Faggin, born and educated in Italy, spent a career turning complex ideas and blueprints for real-world computing. In November 2010, he joined Hoff and Mazur in receiving the U.S. National Medal of Technology and Innovation from President Barack Obama.

"I grew up in Vicenza, which is near Venice in Italy," said Faggin. "When I was a child, I was interested in machines."

His first love was airplanes. He remembers wanting to become an aeronautical engineer so he could design and build large model planes.

"As I grew up, I became more interested in science and decided to study physics, which then gave me an understanding of the basic workings of the universe," he said.

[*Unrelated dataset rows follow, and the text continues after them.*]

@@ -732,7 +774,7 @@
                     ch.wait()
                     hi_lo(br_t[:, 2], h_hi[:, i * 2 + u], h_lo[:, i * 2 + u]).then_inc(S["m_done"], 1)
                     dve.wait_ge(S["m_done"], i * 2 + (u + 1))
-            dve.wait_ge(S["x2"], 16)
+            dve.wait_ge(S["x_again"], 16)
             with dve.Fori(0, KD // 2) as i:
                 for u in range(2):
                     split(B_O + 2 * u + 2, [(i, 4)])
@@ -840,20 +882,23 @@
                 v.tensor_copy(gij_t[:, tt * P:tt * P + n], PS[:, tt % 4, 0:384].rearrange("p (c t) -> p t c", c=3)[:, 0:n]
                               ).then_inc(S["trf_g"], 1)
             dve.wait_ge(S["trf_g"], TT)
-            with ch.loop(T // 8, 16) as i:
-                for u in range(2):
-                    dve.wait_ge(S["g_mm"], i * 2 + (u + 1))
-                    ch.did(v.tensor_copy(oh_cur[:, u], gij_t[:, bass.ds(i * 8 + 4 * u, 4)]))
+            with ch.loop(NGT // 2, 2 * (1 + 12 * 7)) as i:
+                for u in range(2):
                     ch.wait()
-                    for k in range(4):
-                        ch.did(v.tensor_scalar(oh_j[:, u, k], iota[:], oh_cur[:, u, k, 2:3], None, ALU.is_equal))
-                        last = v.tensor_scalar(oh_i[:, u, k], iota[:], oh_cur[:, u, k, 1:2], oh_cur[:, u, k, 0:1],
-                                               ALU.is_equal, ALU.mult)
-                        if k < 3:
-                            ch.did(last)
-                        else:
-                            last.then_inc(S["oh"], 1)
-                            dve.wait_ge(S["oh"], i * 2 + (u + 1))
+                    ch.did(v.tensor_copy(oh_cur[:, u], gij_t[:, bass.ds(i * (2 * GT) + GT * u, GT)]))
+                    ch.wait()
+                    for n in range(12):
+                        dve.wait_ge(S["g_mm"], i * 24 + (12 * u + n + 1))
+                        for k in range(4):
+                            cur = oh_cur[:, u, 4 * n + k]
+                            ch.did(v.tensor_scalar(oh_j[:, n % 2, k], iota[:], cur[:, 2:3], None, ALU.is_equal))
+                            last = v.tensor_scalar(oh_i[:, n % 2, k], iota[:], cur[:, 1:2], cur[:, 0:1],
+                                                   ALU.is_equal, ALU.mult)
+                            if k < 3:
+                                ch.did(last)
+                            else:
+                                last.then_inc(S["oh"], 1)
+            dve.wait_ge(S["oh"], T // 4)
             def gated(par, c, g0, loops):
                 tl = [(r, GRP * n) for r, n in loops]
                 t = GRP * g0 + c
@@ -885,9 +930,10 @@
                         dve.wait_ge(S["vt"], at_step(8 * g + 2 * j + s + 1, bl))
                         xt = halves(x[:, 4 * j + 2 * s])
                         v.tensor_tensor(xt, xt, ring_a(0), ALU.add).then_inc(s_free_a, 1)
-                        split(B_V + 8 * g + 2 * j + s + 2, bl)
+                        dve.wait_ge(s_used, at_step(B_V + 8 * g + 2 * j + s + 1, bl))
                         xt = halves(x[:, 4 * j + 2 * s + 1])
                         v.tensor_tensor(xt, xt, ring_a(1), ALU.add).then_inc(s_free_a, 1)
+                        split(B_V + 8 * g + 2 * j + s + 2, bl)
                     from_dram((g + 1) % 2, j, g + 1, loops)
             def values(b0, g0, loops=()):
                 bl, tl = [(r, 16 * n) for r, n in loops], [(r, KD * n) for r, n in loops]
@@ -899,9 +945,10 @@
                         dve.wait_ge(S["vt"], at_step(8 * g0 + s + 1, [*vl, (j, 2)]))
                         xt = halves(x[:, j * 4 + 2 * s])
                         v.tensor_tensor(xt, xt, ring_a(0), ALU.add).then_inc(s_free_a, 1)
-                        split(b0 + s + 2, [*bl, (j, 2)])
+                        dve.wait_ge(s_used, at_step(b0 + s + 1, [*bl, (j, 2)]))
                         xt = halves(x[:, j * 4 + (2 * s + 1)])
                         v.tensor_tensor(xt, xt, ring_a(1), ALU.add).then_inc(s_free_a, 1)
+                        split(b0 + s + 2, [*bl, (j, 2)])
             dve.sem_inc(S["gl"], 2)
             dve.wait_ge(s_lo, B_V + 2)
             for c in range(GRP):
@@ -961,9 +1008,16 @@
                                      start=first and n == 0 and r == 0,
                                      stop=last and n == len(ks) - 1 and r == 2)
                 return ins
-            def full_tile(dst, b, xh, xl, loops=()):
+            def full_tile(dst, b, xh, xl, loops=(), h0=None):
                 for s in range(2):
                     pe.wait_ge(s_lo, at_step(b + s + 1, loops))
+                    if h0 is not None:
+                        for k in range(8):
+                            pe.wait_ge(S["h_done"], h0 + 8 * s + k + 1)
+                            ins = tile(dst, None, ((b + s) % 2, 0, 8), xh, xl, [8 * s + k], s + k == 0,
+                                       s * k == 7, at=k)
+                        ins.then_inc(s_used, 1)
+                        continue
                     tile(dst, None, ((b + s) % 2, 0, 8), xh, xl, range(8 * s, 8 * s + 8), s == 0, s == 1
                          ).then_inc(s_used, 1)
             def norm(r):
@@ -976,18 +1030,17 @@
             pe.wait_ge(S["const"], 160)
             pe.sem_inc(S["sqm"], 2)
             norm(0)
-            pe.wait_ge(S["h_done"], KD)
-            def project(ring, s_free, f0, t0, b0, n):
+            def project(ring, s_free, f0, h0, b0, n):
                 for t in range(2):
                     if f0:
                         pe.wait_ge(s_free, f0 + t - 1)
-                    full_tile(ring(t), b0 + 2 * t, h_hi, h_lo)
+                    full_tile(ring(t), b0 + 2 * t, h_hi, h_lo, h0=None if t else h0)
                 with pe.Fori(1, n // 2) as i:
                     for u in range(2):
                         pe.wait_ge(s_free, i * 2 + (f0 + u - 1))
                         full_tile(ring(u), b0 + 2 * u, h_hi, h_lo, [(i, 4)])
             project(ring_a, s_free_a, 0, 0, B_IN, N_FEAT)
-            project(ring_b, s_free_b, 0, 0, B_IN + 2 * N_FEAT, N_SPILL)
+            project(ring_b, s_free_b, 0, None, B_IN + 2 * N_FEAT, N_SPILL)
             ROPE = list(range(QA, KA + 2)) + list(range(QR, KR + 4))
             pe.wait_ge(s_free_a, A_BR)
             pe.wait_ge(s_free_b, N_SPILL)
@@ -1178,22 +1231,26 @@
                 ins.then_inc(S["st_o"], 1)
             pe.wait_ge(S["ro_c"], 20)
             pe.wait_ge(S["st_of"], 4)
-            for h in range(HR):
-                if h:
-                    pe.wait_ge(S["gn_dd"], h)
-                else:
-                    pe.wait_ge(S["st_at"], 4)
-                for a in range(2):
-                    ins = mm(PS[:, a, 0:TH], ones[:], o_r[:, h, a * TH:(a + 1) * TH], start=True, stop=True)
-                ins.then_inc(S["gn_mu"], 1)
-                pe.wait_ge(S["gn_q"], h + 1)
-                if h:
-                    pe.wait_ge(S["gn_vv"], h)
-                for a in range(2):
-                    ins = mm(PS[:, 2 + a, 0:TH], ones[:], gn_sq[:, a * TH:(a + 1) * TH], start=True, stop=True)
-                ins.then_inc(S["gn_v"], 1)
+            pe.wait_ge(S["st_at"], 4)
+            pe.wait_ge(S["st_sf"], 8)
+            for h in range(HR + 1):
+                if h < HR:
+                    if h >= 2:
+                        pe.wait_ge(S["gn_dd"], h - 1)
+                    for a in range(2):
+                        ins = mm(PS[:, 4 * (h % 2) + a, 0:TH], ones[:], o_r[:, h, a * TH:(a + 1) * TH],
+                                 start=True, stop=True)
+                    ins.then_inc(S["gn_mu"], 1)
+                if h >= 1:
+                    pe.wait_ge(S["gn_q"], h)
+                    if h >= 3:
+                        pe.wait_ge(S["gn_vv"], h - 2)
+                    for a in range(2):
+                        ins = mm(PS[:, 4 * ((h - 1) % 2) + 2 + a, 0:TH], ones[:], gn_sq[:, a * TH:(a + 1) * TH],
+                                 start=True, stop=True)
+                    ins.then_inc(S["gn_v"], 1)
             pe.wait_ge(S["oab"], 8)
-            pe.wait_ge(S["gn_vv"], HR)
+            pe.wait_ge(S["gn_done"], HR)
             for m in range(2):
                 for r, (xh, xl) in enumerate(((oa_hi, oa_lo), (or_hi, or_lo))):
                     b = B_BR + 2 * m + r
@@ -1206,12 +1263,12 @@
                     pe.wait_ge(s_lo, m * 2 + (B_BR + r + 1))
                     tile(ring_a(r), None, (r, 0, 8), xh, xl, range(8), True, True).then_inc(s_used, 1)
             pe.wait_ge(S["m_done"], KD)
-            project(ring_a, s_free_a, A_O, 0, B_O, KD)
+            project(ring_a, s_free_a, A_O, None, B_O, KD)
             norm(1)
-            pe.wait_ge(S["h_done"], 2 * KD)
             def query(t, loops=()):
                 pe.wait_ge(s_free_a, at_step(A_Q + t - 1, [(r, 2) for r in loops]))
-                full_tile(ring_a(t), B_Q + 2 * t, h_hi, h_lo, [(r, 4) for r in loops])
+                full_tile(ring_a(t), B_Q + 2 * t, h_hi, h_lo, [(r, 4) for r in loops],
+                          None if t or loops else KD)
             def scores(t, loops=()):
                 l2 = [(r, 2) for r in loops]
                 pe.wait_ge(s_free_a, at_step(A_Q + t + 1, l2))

Early in his career while working at SGS Fairchild in Italy in 1968, he recalls inventing and developing silicon gate technology, which would become the basis for building tiny transitors that could rapidly switch on and off.

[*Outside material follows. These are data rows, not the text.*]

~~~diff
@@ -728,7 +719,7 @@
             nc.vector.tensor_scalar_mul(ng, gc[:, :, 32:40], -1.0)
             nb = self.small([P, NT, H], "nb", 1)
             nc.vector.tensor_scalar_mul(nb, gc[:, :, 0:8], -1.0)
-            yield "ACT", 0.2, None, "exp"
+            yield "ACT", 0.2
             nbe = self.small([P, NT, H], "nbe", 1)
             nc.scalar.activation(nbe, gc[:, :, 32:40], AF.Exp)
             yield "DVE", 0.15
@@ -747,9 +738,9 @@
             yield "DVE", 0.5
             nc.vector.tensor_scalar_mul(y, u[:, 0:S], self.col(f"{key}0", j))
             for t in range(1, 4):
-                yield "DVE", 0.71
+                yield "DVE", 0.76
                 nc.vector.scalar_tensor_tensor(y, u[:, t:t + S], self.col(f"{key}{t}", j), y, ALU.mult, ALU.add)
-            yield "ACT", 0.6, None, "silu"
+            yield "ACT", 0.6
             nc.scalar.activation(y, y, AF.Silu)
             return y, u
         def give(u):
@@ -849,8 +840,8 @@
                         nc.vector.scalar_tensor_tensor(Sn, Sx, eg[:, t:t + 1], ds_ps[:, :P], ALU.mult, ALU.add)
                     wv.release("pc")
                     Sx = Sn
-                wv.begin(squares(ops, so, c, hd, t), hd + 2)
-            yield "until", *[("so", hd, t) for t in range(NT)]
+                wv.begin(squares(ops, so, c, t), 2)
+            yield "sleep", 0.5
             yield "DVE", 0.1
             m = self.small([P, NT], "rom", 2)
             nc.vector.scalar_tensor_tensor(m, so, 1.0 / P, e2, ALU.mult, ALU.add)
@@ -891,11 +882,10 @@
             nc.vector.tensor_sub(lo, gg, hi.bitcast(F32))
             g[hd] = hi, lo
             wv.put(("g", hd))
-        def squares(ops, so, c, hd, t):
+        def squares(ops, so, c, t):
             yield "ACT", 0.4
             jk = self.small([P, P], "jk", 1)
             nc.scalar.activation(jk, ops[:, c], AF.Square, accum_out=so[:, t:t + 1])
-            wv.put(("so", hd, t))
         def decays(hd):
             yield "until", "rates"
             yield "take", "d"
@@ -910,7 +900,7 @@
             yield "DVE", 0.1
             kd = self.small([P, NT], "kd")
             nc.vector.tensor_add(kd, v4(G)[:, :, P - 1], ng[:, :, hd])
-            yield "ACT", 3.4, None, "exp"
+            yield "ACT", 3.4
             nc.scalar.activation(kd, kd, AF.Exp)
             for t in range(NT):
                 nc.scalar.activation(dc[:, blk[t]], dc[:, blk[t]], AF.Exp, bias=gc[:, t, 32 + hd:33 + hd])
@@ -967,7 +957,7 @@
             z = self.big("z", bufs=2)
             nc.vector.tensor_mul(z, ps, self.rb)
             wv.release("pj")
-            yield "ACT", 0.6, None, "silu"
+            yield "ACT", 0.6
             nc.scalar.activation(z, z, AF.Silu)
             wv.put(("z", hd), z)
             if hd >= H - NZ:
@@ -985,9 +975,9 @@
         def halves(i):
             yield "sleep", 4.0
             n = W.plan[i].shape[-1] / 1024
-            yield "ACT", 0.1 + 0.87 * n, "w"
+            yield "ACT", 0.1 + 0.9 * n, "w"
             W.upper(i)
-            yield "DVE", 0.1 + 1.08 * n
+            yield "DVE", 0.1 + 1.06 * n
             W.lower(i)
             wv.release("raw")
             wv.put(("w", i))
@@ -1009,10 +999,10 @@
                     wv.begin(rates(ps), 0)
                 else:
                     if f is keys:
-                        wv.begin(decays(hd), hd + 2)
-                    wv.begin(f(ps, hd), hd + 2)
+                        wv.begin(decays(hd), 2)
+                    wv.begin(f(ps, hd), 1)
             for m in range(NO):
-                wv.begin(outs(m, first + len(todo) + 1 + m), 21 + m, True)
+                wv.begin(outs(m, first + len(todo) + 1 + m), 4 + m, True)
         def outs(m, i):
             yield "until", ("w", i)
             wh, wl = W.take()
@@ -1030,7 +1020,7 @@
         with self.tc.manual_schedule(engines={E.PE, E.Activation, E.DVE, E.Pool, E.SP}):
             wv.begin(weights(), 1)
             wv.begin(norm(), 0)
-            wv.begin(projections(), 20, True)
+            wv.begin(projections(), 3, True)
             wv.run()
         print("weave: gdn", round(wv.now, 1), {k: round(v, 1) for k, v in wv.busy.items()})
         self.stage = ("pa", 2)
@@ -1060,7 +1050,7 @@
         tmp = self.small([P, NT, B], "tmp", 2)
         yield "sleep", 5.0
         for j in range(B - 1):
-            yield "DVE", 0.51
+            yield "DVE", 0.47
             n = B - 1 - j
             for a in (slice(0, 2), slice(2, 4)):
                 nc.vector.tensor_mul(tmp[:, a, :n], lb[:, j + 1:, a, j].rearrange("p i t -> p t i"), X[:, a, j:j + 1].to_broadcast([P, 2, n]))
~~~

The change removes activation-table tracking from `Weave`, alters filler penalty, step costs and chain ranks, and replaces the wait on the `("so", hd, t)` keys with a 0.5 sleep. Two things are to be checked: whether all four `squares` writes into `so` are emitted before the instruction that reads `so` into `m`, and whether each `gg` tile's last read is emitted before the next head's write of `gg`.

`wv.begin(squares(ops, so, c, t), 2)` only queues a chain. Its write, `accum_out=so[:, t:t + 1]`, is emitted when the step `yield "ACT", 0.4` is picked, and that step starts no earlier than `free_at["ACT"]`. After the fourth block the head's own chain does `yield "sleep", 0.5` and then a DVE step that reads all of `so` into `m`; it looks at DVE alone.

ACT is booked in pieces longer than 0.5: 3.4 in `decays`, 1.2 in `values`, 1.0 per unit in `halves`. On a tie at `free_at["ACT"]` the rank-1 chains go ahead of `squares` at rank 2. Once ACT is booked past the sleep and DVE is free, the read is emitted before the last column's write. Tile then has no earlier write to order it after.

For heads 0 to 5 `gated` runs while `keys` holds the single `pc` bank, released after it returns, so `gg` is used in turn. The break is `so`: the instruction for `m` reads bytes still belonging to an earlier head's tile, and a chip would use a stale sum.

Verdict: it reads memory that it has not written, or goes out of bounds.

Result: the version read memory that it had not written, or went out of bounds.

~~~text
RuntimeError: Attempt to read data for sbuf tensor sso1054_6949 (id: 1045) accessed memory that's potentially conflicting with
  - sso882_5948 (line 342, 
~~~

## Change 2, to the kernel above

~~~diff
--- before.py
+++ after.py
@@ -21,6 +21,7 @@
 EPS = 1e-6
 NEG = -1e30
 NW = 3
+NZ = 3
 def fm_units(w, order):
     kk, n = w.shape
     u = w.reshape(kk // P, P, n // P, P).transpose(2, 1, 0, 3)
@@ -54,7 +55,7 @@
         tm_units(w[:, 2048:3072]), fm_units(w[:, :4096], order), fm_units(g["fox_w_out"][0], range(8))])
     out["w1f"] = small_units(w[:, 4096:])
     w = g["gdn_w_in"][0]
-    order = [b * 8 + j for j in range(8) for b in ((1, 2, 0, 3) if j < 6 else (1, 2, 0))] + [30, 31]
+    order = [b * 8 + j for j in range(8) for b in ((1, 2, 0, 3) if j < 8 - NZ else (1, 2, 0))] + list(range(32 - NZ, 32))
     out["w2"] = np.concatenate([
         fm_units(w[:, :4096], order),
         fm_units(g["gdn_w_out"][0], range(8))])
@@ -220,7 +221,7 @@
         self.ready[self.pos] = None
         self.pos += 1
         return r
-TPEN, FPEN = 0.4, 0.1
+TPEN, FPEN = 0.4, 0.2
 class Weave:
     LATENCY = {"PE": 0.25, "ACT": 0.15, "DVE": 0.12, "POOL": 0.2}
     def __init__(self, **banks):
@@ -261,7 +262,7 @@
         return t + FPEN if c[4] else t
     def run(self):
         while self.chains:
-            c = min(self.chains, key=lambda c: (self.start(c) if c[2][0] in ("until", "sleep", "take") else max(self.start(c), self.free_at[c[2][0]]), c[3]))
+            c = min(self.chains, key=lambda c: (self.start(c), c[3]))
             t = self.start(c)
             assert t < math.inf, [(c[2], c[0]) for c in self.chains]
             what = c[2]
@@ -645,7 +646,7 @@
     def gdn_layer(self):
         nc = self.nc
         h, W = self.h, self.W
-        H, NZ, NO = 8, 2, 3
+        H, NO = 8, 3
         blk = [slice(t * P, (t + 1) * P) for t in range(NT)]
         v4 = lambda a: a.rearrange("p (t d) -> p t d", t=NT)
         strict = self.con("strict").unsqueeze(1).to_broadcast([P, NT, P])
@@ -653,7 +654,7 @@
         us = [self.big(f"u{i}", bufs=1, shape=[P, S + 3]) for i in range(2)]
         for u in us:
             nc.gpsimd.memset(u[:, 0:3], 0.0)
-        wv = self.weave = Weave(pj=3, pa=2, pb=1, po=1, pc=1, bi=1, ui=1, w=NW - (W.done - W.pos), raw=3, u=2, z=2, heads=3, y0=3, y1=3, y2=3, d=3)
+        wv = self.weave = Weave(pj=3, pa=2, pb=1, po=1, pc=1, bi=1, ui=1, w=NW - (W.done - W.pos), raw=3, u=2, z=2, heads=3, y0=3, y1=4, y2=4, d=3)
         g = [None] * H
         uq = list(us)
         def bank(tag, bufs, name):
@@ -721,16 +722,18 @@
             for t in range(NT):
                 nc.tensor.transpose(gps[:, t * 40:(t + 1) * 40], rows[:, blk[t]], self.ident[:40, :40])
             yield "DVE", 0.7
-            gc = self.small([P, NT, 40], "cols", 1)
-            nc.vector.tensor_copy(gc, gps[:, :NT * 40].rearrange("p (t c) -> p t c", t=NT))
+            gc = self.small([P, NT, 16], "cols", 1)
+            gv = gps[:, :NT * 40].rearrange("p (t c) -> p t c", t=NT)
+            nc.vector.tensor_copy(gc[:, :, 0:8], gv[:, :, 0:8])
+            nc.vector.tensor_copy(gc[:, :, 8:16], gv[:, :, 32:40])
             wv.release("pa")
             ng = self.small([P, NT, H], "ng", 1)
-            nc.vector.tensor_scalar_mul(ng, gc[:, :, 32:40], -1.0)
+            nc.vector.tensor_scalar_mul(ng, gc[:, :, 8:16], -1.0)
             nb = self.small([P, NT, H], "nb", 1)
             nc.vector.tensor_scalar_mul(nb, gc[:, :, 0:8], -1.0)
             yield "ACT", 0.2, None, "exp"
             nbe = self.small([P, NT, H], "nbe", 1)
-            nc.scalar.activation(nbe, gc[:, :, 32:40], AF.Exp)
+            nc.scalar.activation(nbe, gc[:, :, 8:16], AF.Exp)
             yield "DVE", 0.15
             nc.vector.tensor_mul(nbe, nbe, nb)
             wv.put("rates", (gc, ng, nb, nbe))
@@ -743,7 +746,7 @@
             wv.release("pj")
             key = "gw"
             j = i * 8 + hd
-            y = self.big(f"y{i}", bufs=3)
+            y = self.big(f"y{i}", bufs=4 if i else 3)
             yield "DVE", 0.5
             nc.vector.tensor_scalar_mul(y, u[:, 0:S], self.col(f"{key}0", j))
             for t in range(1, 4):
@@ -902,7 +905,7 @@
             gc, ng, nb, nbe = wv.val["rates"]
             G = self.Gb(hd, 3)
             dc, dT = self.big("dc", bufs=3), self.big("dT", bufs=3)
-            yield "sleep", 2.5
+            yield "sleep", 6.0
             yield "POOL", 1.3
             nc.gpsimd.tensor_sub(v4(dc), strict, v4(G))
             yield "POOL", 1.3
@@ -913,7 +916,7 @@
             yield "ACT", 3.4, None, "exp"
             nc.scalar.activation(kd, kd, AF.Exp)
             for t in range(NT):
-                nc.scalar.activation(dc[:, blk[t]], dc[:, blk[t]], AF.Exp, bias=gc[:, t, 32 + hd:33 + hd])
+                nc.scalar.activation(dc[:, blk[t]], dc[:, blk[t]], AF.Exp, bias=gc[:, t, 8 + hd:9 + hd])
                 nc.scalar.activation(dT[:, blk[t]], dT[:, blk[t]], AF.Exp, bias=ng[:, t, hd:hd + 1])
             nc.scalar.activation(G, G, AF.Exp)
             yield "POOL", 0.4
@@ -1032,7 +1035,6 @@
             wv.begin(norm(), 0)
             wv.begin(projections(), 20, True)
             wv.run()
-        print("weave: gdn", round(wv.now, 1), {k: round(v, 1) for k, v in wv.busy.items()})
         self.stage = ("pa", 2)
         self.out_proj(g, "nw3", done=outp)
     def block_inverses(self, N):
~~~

A few years later, start-up company Intel came knocking. Les Vadez, one of the founding members of Intel, which at the time was a fledgling memory chip company, invited Faggin to help with a secret project. Faggin accepted and immediately began drafting the blueprint for what would become the Intel 4004. The chip was specifically built for an advanced calculator by Japan's Busicom, but Faggin knew it was destined for much more than just calculators.

"My major contribution was to figure out a way to integrate all the complexity of a central processing unit [CPU] into a single chip, which had never been done before," said Faggin. "It required a new methodology."

After helping the 4004 evolve into a multi-purpose, programmable processor for devices beyond the Busicom calculator, Faggin went to work on the 8080 processor, which was an 8-bit CPU used in early minicomputers several years prior to the first IBM PC.

"I did the architecture and directed its development, and the 8080 was the first high-performance microprocessor in the market," he said. "It really opened wide the application field for microprocessors."